Oberstabsarzt Stefan (31) ist Teil der Großübung.
Oberstabsarzt Stefan (31) ist Teil der Großübung.  © Norbert Neumann

Oberstabsarzt Stefan (31) nimmt einen Verwundeten vor der Luftlanderettungsstation in Empfang. Ihm wurde im Kampf ein Bein abgerissen, so schnell wie möglich muss die Blutung gestoppt werden.

Den Oberstabsarzt lässt das Training nicht kalt: "Es nimmt einen mit, Kameraden zum Sterben hinters Zelt zu tragen. Selbst, wenn es nur zur Übung ist."

Auch sonst kommen die Soldaten an ihre Grenzen. "Die Übungstage verlangen uns viel ab, vor allem das Warten ist anstrengend. Gegen Heimweh helfen die Kameraden", sagt Oberstabsgefreiter Kevin.
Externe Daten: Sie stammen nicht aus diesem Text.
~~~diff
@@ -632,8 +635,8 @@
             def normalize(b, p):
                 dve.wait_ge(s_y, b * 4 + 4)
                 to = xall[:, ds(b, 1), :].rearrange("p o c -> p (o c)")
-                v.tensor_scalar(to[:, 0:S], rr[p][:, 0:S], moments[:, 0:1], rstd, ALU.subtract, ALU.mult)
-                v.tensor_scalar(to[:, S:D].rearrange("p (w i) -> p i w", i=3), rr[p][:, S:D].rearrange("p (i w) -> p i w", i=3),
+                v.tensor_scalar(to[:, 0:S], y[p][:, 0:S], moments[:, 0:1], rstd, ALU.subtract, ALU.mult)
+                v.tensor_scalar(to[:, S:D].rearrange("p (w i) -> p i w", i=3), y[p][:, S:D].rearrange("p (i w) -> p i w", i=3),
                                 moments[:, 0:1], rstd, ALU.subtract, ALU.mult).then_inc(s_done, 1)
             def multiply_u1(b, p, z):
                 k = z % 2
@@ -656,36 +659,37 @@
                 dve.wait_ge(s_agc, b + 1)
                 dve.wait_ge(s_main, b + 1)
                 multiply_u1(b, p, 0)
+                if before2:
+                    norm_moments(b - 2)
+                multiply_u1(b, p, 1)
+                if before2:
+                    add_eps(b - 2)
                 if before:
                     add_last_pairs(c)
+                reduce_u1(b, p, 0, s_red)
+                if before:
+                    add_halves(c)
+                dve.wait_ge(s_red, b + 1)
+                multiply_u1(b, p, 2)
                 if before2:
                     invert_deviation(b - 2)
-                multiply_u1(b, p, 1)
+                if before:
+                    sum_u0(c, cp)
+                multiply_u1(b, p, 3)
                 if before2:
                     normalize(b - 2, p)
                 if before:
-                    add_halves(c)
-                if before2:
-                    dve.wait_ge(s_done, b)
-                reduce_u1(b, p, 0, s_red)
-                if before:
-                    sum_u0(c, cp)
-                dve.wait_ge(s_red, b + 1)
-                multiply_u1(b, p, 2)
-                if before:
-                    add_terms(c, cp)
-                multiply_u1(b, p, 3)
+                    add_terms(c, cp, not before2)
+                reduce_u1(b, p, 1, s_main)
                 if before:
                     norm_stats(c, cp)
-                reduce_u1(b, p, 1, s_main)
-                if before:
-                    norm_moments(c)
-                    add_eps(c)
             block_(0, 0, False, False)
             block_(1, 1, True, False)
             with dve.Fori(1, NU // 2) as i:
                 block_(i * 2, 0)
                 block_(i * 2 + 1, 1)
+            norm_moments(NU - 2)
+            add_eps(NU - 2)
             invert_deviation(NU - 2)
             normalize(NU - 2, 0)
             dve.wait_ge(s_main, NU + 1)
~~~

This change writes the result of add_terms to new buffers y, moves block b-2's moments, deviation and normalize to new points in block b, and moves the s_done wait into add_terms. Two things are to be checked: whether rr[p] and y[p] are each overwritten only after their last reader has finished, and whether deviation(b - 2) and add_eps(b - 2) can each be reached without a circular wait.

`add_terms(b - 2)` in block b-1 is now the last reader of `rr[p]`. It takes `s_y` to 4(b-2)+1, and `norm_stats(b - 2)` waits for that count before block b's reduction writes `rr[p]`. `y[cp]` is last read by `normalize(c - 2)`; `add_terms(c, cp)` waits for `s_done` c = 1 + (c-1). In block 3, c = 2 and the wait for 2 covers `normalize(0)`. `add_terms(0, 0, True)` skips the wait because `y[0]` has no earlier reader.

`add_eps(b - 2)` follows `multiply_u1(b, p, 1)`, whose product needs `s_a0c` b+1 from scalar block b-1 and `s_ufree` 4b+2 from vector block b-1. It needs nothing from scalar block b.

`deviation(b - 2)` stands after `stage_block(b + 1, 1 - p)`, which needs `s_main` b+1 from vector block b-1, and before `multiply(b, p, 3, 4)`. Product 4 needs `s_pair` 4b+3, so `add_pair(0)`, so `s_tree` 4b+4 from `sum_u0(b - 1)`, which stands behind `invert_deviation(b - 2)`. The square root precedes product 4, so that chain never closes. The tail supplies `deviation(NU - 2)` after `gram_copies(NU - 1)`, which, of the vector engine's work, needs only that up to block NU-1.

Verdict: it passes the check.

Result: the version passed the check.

Ohnehin naht der Einsatz bald seinem Ende.

In zwei Tagen soll der Feind bei Weißwasser endlich abgenutzt und zurückgedrängt sein. Dann fahren alle Fallschirmjäger ins Saarland, nach Rheinland-Pfalz oder Bayern in die Heimat, kehrt der Frieden in die Lausitz zurück.